= Data listing =
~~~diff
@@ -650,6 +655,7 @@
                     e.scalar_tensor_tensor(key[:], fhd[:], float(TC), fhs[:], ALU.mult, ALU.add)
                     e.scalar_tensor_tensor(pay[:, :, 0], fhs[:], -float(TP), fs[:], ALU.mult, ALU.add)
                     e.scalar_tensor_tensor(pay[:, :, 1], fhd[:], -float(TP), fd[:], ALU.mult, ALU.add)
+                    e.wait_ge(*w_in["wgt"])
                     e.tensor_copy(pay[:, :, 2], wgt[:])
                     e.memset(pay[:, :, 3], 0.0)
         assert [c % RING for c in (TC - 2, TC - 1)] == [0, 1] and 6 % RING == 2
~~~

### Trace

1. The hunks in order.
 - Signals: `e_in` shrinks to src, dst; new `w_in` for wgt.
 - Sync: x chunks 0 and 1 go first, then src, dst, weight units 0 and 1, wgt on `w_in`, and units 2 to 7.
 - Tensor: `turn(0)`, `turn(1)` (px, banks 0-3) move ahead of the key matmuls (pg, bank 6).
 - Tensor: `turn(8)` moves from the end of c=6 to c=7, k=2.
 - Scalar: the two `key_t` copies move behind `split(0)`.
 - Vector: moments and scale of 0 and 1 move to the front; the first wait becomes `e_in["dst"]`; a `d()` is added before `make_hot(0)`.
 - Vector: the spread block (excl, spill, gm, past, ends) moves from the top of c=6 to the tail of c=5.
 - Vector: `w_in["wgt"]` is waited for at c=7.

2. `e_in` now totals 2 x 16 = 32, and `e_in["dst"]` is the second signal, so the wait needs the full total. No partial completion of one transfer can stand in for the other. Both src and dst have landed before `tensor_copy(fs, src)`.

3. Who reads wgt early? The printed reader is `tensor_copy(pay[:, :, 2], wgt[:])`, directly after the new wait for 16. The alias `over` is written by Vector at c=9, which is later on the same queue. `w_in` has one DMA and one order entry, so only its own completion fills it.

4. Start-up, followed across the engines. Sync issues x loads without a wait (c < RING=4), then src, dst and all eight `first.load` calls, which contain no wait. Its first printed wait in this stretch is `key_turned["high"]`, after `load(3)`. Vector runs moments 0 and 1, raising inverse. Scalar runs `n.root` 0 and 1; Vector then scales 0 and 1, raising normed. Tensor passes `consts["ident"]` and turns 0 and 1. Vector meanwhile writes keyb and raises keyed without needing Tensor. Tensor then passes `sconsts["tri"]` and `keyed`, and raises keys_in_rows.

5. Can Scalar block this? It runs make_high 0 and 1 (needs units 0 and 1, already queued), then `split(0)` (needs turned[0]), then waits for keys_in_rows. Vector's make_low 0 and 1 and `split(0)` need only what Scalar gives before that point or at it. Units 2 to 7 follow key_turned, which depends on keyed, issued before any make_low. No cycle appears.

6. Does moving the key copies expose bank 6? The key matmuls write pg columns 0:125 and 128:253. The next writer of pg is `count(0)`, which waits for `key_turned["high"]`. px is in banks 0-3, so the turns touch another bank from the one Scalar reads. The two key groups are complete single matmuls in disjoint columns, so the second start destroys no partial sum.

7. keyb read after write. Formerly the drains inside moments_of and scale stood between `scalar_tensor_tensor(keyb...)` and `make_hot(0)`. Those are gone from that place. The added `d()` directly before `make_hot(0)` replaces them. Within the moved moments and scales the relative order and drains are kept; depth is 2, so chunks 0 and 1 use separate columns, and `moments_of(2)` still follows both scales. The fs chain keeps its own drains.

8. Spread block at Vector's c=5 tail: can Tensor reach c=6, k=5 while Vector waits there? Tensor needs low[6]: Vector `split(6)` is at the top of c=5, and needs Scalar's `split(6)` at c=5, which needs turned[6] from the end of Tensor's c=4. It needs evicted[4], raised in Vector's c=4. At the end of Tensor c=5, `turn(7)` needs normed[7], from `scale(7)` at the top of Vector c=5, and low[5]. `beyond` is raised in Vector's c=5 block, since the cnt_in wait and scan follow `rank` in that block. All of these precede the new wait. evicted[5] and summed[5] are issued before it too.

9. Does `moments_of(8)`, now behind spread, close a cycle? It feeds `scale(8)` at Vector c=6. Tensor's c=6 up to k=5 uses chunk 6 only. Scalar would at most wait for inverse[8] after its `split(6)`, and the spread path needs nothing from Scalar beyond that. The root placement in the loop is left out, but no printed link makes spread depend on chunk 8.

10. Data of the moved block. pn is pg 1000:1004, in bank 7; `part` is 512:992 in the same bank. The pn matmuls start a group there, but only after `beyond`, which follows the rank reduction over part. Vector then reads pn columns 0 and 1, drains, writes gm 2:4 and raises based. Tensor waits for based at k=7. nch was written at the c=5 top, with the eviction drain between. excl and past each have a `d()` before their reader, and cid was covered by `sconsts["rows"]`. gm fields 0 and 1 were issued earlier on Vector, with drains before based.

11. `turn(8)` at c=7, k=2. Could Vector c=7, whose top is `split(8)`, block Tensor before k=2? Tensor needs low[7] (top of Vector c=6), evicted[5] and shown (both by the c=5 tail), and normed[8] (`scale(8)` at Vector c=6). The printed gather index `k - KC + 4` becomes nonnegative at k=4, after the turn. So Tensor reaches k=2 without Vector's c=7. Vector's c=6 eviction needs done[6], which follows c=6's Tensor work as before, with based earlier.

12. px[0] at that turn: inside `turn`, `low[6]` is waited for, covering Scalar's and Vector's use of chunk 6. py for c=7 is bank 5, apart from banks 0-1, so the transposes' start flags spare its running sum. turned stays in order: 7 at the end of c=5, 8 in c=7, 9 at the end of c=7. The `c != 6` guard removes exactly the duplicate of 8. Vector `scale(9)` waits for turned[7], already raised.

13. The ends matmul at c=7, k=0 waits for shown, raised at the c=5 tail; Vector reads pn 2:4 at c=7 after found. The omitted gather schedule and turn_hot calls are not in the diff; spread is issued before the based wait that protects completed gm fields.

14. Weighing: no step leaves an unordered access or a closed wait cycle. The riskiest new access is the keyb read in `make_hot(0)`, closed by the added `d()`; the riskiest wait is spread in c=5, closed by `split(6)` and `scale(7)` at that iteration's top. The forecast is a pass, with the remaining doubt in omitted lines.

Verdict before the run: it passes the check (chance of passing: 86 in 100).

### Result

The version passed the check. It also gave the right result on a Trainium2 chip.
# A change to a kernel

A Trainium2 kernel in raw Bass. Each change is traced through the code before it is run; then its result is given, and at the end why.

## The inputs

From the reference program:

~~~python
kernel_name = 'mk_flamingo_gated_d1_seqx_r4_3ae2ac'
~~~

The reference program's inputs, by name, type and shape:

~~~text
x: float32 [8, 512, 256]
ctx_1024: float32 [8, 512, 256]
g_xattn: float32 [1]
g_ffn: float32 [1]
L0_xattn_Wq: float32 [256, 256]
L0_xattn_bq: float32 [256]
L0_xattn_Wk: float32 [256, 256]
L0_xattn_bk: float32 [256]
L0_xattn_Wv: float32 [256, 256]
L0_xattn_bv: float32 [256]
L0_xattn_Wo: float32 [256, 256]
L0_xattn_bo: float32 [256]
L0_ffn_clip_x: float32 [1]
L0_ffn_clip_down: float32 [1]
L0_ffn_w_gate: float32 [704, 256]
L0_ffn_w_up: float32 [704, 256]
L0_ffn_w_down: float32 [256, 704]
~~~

= What the task asks =
Output the lines above between the one holding "- Vector: the" and the one holding "for at c=7.", inclusive, with nothing before or after them.

= Answer =
 - Vector: the spread block (excl, spill, gm, past, ends) moves from the top of c=6 to the tail of c=5.
 - Vector: `w_in["wgt"]` is waited for at c=7.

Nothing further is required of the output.